Along with the Search Warrant, the Government requested an order that Microsoft "not disclose the existence of the attached warrant, or this Order of the Court, to the listed subscriber or to any other person, for the period of one year from the date of this Order...." (NDO at 1.) Judge Go concluded that "there is reason to believe that notification of the existence of the attached warrant will seriously jeopardize the investigation or unduly delay a trial, including by giving targets an opportunity to flee or continue flight from prosecution, destroy or tamper with evidence, change patterns of behavior, and intimidate potential witnesses." (Id. at 1.) Accordingly, Judge Go issued the NDO pursuant to 18 U.S.C. § 2705(b). (Id. )

On September 7, 2018, Microsoft filed the Motion. The Government opposed the Motion (Govt.’s Mem. of Law, Dkt. 23.), and the Court heard oral argument from both parties.

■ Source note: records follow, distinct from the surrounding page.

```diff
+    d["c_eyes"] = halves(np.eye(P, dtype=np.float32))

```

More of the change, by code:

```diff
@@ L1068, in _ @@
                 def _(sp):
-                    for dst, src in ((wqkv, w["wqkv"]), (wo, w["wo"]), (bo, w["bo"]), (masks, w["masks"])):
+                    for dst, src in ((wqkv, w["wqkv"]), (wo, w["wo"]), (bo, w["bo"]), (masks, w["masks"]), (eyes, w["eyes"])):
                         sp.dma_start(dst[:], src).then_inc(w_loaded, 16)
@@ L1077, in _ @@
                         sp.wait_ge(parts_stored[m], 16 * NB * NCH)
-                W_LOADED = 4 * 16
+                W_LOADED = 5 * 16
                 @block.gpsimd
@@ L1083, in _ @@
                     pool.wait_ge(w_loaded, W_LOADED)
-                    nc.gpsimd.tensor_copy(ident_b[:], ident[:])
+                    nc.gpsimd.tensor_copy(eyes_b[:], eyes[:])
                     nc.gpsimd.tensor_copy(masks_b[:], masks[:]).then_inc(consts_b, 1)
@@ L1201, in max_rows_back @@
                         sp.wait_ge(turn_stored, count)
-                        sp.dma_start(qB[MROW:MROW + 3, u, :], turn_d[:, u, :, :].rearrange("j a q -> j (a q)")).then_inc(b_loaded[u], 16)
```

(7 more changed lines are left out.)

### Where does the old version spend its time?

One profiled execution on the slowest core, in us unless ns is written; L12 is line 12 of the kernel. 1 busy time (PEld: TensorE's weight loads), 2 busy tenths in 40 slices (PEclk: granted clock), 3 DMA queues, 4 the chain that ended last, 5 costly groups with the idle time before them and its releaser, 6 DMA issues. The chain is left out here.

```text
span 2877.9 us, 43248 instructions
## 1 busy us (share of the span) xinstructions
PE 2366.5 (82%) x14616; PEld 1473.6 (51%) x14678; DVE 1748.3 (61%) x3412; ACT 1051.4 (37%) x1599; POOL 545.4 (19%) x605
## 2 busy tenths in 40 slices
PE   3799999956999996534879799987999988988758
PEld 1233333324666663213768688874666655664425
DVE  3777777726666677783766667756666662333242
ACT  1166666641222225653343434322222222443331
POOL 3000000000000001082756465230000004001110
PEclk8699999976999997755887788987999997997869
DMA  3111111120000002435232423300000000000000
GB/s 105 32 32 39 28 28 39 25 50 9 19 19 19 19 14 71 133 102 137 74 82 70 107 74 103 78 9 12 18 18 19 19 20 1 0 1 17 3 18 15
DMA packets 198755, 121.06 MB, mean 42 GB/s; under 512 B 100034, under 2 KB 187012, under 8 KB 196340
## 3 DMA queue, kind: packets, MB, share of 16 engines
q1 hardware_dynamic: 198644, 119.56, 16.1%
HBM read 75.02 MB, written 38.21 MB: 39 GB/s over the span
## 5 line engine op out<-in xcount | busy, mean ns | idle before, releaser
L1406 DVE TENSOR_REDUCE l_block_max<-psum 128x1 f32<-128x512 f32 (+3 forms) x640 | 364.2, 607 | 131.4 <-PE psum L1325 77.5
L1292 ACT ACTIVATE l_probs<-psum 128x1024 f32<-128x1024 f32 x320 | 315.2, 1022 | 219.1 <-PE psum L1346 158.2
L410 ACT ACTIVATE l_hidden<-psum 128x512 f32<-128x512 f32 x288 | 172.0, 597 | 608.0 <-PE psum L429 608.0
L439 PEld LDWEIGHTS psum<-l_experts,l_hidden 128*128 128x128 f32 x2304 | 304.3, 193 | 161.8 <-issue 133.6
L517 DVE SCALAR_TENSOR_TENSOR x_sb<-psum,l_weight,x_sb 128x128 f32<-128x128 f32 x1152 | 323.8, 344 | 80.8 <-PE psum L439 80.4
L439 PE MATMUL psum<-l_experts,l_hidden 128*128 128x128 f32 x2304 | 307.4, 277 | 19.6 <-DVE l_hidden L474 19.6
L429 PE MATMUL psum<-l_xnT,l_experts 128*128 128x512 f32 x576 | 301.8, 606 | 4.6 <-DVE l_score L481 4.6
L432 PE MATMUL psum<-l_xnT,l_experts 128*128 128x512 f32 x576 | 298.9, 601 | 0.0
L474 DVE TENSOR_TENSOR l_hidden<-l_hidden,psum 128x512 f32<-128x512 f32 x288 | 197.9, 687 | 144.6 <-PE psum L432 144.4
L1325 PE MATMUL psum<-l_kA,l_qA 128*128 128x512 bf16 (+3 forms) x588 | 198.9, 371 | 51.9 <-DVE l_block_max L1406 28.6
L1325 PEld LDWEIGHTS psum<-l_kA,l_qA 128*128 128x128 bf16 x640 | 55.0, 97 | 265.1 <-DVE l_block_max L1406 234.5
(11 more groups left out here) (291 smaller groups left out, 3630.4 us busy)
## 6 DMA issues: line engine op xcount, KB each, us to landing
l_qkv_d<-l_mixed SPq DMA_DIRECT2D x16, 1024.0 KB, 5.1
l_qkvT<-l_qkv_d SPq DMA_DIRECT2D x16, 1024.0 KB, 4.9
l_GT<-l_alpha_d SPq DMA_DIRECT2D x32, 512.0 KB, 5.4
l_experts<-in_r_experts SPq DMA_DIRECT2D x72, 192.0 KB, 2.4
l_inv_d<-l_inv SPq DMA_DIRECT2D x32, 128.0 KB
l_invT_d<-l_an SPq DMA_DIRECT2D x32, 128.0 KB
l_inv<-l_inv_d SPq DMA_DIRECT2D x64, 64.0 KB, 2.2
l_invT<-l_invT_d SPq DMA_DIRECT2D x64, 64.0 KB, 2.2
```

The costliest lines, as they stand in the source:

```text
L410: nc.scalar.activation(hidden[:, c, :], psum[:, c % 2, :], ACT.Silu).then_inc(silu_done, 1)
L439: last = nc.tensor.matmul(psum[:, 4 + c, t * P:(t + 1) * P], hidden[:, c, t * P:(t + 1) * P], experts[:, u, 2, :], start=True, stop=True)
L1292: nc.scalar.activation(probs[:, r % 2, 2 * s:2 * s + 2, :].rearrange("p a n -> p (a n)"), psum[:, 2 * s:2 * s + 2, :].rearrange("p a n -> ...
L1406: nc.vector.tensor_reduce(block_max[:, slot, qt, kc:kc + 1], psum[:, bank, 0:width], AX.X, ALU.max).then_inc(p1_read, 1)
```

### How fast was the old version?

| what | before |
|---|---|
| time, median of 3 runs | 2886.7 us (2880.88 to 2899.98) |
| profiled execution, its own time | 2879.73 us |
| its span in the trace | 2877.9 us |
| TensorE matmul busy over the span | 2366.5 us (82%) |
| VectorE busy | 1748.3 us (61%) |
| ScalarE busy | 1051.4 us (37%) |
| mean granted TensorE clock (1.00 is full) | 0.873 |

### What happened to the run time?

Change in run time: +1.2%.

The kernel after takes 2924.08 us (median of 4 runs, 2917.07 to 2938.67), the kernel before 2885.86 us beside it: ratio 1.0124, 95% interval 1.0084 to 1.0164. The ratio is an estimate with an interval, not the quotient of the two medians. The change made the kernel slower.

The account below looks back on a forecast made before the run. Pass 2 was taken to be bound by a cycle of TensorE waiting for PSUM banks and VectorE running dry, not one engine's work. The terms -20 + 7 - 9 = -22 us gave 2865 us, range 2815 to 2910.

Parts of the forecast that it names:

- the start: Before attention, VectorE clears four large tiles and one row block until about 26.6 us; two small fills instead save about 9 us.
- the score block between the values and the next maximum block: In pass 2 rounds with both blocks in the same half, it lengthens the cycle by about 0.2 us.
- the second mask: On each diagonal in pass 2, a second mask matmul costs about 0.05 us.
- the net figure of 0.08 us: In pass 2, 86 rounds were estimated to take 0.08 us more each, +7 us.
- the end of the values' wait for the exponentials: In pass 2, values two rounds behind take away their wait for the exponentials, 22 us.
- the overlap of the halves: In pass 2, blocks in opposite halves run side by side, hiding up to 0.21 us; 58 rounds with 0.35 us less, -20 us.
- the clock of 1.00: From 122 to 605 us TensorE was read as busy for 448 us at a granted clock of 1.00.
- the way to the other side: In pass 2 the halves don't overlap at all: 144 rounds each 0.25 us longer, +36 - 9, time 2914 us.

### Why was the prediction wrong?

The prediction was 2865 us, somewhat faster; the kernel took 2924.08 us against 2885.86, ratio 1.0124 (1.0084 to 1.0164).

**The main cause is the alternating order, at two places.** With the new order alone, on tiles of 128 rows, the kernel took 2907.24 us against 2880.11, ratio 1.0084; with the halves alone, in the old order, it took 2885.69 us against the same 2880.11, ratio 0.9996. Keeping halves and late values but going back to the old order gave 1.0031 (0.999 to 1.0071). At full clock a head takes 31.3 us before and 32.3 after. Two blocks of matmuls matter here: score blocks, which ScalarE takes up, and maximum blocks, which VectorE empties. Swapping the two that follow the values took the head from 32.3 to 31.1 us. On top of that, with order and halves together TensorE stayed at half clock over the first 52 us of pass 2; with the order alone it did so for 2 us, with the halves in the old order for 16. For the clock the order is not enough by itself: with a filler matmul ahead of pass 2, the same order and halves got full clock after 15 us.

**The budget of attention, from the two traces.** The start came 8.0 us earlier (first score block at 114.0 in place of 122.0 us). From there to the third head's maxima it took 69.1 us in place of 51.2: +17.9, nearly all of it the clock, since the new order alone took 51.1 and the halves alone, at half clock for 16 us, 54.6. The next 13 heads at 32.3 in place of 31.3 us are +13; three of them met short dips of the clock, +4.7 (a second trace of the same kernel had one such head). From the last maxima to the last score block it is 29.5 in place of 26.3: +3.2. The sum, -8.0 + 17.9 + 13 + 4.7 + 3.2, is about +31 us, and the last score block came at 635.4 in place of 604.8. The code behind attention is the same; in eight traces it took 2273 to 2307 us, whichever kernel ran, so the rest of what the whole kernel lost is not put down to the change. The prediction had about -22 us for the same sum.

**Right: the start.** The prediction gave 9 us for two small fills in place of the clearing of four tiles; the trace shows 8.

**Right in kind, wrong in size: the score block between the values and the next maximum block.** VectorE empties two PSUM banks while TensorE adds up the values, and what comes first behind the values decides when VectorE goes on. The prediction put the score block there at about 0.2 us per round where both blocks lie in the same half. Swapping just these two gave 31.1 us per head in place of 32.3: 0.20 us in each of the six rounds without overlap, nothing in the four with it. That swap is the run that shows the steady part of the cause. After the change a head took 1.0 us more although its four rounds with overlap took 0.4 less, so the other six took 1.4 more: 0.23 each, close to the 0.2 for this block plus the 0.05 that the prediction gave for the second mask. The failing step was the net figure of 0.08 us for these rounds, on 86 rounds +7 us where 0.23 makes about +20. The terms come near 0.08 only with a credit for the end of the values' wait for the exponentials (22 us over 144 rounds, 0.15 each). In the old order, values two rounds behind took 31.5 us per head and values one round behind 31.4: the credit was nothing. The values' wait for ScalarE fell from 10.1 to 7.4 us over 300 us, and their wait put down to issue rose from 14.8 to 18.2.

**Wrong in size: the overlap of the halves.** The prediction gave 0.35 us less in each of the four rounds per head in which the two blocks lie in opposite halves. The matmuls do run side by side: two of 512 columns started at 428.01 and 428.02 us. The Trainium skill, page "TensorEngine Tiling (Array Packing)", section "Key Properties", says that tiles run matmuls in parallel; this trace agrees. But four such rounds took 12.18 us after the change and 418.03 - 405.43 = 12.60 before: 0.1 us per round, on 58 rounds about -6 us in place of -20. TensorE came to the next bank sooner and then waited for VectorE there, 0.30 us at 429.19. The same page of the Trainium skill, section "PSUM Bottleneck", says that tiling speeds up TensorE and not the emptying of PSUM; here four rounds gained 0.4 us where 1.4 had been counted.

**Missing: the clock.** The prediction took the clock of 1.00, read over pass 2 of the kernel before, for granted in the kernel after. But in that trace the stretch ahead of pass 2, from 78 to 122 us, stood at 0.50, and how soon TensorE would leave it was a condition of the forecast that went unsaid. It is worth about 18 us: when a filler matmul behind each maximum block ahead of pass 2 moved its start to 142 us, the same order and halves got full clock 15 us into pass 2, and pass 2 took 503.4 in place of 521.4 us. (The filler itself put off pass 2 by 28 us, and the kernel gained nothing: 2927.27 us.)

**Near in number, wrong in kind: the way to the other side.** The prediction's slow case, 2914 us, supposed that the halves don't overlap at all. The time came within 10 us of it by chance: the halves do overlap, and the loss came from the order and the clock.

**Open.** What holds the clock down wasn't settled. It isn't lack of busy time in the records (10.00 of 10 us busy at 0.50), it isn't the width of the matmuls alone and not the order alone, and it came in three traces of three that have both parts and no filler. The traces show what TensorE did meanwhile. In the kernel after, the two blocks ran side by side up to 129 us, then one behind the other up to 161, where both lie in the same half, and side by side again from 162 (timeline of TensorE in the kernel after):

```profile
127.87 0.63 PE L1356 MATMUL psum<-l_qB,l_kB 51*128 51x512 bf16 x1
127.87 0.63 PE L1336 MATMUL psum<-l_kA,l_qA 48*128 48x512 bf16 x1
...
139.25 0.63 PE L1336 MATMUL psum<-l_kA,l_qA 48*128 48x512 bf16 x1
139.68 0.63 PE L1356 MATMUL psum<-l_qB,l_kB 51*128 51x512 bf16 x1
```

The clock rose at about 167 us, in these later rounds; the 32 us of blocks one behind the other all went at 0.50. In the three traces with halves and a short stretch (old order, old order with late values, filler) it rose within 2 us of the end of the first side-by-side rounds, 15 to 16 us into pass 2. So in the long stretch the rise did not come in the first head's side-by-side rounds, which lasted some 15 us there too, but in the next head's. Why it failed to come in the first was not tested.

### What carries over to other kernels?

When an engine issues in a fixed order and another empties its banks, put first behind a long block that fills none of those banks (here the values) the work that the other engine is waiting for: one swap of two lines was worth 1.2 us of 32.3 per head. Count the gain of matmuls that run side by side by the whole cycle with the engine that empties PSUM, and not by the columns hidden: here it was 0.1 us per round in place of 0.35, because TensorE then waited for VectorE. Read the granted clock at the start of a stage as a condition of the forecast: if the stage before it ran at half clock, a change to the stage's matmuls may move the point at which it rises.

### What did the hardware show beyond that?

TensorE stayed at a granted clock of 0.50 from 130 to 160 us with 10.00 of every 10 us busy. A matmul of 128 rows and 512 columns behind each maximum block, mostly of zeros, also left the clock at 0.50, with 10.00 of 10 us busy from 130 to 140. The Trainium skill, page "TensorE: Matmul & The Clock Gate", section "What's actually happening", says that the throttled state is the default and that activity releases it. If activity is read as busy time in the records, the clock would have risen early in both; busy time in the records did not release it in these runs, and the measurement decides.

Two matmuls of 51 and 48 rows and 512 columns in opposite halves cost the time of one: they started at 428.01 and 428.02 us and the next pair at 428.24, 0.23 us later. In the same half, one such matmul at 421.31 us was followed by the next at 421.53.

Microsoft also filed a Motion to Stay requesting that the Court stay Microsoft's compliance with the Search Warrant until the Motion was resolved. (Microsoft's Mot. to Stay, Dkt. 16.) On October 16, 2018, the Court denied Microsoft's Motion to Stay. (October 16, 2018 Order, Dkt. 31.)

STATUTORY BACKGROUND

The Electronic Communications Privacy Act, 18 U.S.C. §§ 2510 et seq. , was designed "to protect legitimate law enforcement needs while minimizing intrusions on the privacy of system users as well as the business needs of electronic communications system providers." 132 CONG. REC. S14449 (daily ed. Oct. 1, 1986) (statement of Sen. Leahy). In balancing these interests, Tide II, the Stored Communications Act, 18 U.S.C. §§ 2701, et seq. ("SCA"), generally precludes electronic communication services and remote computing services from disclosing certain information, while also empowering the Government to compel a service provider to disclose records, information and contents of such communications in specific circumstances, through use of a warrant, subpoena or court order. 18 U.S.C. § 2703 (a) - (c).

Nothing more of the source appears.